Pour l’heure, le bilan est lourd pour la gauche. Dimanche dernier, dans le Doubs, le Front National raflait 30 pour 100 des voix, le candidat du Front de gauche un peu plus de 3 pour 100, dans une législative partielle qui n’a réussi à mobiliser que 40 pour 100 des électeurs. La réponse du peuple est de bouder les urnes, ou de voter FN, quand il s’agit de trouver un successeur au commissaire européen PS Moscovici. Le vote FN apparait donc de plus en plus comme un acte politique et comme un vote de classe. On nous dit que Siriza ouvre une voie. Mais la victoire de Siriza en Grèce s’explique autant par le chaos régnant dans ce pays, que par son absence totale de compromission avec une classe politique corrompue. Ce n’est, hélas, pas le cas du PCF acceptant des alliances circonstancielles avec le PS dans des élections locales, ni celui de Mélenchon, ancien ministre socialiste, ourdissant de nouvelles combinaisons avec la partenaire écologiste du PS pendant la première partie du quinquennat de François Hollande, en vue d’une hypothétique prise de pouvoir « citoyenne » à laquelle personne ne croit. Et lui-même peut-être pas.

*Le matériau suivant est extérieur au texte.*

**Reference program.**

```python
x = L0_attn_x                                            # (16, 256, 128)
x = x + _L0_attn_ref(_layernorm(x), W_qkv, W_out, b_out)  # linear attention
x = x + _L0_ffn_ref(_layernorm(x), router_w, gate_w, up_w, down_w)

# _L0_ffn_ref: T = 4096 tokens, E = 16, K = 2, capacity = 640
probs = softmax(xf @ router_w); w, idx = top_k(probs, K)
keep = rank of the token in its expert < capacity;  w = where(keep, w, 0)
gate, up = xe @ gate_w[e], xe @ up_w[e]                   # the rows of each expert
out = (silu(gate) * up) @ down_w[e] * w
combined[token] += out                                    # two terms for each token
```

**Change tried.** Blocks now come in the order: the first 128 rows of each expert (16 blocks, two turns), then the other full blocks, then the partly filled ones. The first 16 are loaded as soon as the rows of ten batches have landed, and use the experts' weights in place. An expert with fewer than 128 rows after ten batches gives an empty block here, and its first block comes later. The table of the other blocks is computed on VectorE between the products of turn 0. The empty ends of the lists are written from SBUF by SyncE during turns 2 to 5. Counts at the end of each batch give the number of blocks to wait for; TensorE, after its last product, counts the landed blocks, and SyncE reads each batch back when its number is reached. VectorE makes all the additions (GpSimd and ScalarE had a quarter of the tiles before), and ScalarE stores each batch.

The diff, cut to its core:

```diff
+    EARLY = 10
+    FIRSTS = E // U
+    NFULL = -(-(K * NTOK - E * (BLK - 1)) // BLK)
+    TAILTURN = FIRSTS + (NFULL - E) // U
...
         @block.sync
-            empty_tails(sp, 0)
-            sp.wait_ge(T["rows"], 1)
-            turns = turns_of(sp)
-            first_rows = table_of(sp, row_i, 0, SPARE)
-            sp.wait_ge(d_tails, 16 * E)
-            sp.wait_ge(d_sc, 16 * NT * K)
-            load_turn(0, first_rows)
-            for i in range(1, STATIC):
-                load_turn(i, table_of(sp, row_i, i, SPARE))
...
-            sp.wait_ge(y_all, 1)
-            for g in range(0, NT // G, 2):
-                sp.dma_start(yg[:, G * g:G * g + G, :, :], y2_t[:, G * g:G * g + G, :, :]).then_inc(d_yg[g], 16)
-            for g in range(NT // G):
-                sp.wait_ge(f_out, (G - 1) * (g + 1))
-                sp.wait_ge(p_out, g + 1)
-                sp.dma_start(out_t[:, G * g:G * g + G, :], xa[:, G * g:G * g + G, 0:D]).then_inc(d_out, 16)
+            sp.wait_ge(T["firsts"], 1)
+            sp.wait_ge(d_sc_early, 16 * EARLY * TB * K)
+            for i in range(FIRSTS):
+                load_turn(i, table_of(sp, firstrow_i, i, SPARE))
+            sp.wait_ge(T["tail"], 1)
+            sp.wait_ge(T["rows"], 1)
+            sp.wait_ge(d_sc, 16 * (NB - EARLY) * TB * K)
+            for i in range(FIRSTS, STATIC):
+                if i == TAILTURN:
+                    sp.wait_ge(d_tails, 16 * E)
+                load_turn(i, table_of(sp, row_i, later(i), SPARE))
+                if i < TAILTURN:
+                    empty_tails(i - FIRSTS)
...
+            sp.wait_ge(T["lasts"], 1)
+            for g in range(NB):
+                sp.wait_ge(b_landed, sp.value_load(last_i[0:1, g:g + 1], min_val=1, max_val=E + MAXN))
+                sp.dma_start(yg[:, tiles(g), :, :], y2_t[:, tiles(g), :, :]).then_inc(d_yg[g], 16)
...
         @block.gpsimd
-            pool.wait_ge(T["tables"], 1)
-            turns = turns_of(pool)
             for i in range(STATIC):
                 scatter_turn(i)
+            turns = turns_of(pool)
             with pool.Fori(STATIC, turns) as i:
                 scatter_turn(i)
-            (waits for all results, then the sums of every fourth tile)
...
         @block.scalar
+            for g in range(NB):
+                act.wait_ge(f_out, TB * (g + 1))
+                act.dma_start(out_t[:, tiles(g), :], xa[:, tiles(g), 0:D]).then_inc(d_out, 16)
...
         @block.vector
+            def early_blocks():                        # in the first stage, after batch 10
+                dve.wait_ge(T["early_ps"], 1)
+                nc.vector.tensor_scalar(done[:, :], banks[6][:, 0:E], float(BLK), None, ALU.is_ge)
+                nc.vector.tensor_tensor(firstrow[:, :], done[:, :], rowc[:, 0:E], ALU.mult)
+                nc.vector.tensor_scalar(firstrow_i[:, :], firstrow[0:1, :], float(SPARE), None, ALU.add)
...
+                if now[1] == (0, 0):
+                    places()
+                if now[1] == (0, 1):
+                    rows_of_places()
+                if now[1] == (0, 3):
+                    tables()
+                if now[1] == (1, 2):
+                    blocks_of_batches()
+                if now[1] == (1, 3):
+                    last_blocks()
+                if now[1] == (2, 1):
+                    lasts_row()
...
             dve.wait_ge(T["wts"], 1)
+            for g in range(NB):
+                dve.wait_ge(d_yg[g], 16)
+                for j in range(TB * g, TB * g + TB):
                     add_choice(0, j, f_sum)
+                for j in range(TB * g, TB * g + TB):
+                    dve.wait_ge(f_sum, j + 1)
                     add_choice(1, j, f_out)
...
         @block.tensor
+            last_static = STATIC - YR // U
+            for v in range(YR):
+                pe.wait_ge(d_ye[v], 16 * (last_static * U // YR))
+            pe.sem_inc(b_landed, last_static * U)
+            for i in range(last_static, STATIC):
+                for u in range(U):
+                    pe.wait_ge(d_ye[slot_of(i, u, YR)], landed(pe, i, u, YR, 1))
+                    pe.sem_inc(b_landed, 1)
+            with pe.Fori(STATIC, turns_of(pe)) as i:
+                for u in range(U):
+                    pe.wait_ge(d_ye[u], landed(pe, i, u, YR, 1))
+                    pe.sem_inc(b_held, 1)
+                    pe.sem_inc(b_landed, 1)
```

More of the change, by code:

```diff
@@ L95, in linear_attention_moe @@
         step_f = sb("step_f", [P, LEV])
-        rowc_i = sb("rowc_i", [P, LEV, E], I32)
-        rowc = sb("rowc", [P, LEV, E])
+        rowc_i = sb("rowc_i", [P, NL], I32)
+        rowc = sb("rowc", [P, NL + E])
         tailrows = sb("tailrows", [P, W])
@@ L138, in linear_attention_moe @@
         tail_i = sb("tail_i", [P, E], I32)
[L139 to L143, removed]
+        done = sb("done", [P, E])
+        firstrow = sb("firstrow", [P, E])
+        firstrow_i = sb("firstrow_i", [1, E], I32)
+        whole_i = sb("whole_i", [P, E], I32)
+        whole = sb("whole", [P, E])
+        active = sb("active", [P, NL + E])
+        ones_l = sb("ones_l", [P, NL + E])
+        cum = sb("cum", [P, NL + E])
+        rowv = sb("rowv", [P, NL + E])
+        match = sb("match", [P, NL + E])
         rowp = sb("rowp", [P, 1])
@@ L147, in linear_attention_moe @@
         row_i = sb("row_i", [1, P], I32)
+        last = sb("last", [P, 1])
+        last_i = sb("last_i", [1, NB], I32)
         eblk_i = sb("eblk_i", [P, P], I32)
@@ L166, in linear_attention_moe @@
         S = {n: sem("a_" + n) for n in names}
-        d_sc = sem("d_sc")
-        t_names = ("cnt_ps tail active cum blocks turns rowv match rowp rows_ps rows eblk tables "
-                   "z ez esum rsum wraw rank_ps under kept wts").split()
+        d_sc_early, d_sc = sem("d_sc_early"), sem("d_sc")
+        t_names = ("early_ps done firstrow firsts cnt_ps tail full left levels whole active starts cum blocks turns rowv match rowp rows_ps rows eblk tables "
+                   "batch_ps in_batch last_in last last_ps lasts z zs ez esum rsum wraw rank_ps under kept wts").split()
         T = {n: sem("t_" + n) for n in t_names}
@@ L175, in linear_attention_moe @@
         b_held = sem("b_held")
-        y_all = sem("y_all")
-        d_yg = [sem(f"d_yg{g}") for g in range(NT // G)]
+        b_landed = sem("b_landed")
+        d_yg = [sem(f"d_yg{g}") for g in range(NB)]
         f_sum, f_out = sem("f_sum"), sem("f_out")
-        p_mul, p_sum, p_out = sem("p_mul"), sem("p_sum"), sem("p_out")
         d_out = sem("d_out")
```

Donc, non : la victoire de Siriza n’a ouvert aucune voie en France. Une voie s’ouvrirait peut-être si la gauche affichait sa volonté de désigner l’ennemi : le capitalisme mondialisé, et s’attaquait véritablement à son bras armé : la construction de l’europe néo-libérale. Une voie s’ouvrirait peut-être si on ne confondait pas rupture avec le capitalisme et politique anti-austérité pour relancer la croissance. Il serait temps d’affronter franchement ces problèmes si on ne veut pas qu’un parti fasciste prenne le plus légalement du monde le pouvoir chez nous très bientôt.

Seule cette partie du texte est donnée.